Después que ellos se retiraron, el Ángel del Señor se apareció en sueños a José y le dijo: «Levántate, toma contigo al niño y a su madre y huye a Egipto; y estate allí hasta que yo te diga. Porque Herodes va a buscar al niño para matarle.» El se levantó, tomó de noche al niño y a su madre, y se retiró a Egipto; y estuvo allí hasta la muerte de Herodes; para que se cumpliera el oráculo del Señor por medio del profeta: De Egipto llamé a mi hijo. Entonces Herodes, al ver que había sido burlado por los magos, se enfureció terriblemente y envió a matar a todos los niños de Belén y de toda su comarca, de dos años para abajo, según el tiempo que había precisado por los magos. Entonces se cumplió el oráculo del profeta Jeremías: Un clamor se ha oído en Ramá,
mucho llanto y lamento:
es Raquel que llora a sus hijos,
y no quiere consolarse,
porque ya no existen.

 

Aleluya, aleluya, aleluya.

Aleluya, aleluya, aleluya.
Aleluya, aleluya, aleluya.
Aleluya, aleluya, aleluya.

Aleluya, aleluya, aleluya.

Tanto la Iglesia de Oriente como la de Occidente honran a los santos inocentes, asesinados por Herodes para eliminar a Jesús. “¡Todavía no hablan y ya confiesan a Cristo!
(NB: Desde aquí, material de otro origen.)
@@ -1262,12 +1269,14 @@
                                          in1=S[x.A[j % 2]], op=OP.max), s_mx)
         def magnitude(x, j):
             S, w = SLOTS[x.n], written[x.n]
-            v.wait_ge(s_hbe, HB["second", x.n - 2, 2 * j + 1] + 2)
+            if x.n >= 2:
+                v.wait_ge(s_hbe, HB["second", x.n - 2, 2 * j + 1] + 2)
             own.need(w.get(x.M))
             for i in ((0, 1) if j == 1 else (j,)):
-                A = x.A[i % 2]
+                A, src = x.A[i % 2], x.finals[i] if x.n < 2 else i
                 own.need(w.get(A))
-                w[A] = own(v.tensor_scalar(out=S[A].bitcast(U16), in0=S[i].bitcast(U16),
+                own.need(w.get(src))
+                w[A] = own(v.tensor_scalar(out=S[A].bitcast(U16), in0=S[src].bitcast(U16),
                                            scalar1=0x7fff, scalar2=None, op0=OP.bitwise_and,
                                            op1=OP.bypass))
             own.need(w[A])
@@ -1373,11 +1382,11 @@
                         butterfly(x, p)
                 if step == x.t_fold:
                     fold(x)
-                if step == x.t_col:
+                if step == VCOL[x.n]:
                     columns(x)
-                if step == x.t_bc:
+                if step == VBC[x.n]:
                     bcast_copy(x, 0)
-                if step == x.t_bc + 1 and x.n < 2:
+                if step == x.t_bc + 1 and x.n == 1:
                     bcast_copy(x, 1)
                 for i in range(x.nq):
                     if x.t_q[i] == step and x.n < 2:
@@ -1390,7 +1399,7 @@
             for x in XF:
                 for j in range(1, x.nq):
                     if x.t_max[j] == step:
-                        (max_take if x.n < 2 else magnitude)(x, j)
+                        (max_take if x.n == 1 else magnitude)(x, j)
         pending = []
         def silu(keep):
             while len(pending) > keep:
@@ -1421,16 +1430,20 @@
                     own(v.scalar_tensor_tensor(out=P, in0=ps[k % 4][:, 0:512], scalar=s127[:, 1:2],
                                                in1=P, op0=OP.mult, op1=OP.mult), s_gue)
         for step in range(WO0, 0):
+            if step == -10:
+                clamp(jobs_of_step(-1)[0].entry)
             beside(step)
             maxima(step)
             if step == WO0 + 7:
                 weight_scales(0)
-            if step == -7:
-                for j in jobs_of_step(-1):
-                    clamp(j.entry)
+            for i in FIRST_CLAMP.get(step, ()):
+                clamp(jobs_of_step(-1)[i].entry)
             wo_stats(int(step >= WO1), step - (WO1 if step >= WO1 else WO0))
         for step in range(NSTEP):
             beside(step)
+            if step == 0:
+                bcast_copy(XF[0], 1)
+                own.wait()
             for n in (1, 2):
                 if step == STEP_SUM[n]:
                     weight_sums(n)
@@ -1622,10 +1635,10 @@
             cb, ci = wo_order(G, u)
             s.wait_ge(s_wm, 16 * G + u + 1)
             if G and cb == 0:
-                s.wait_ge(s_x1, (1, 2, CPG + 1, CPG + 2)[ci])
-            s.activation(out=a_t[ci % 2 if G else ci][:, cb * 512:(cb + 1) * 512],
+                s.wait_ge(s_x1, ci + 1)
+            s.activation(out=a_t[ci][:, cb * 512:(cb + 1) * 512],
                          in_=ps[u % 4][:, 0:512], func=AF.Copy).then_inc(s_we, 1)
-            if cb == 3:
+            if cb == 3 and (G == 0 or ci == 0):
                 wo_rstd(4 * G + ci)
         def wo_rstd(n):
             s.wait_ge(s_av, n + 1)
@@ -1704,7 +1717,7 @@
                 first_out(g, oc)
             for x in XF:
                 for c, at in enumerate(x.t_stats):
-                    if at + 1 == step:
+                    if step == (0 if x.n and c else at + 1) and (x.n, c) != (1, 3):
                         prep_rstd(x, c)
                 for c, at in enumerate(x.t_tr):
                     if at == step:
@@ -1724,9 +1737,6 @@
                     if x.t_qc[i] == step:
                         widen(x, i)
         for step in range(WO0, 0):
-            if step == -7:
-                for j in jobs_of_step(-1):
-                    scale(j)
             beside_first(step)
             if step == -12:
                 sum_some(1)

Todavía no son capaces de afrontar la lucha… y sin embargo ya llevan triunfantes la palma del martirio”, canta un antiguo Padre de la Iglesia. La crueldad de Herodes es estremecedora. El miedo a perder el poder, incluso ante un niño, le empuja a una crueldad inaudita. Verdaderamente Herodes parece personificar la fuerza violenta del mal. En su corazón está la furia homicida que desencadena dolor, llanto, gritos y lamentos. Herodes quiere salvar su poder a toda costa, incluso perpetrando una masacre inaudita e injustificable. La ferocidad del mal es contrastada por José, privado de cualquier tipo de poder, fuerte sólo de la fe. Él, una vez más, escucha al ángel que le habla y obedece a su palabra: “Toma consigo al niño y a su madre” y huye a Egipto. Esta página evangélica no está relegada al pasado; todavía hoy continúa la matanza de los pequeños y de los desarmados en muchas partes de la tierra. Millones de niños son diezmados por el hambre y la enfermedad; muchos son objeto de violencia, asaltos y explotación. Y cuántos niños en estos tiempos encuentran la muerte mientras huyen de la guerra y de los conflictos, en la cruel indiferencia de quien está tan replegado sobre sí mismo que hace de piedra su corazón y no consigue conmoverse ni siquiera ante estos pequeños a los que podemos considerar “nuevos mártires inocentes”. La crueldad hacia los niños es una terrible plaga que golpea transversalmente al mundo entero. Es necesario que crezca la indignación contra tal crueldad. Y que crezca el número de cristianos y de hombres de buena voluntad que escuchen hoy, como José entonces, al ángel del Señor y tomen consigo a los pequeños y a los débiles para salvarles de la esclavitud homicida del príncipe del mal que sigue teniendo siervos necios que se dejan llevar por su crueldad homicida.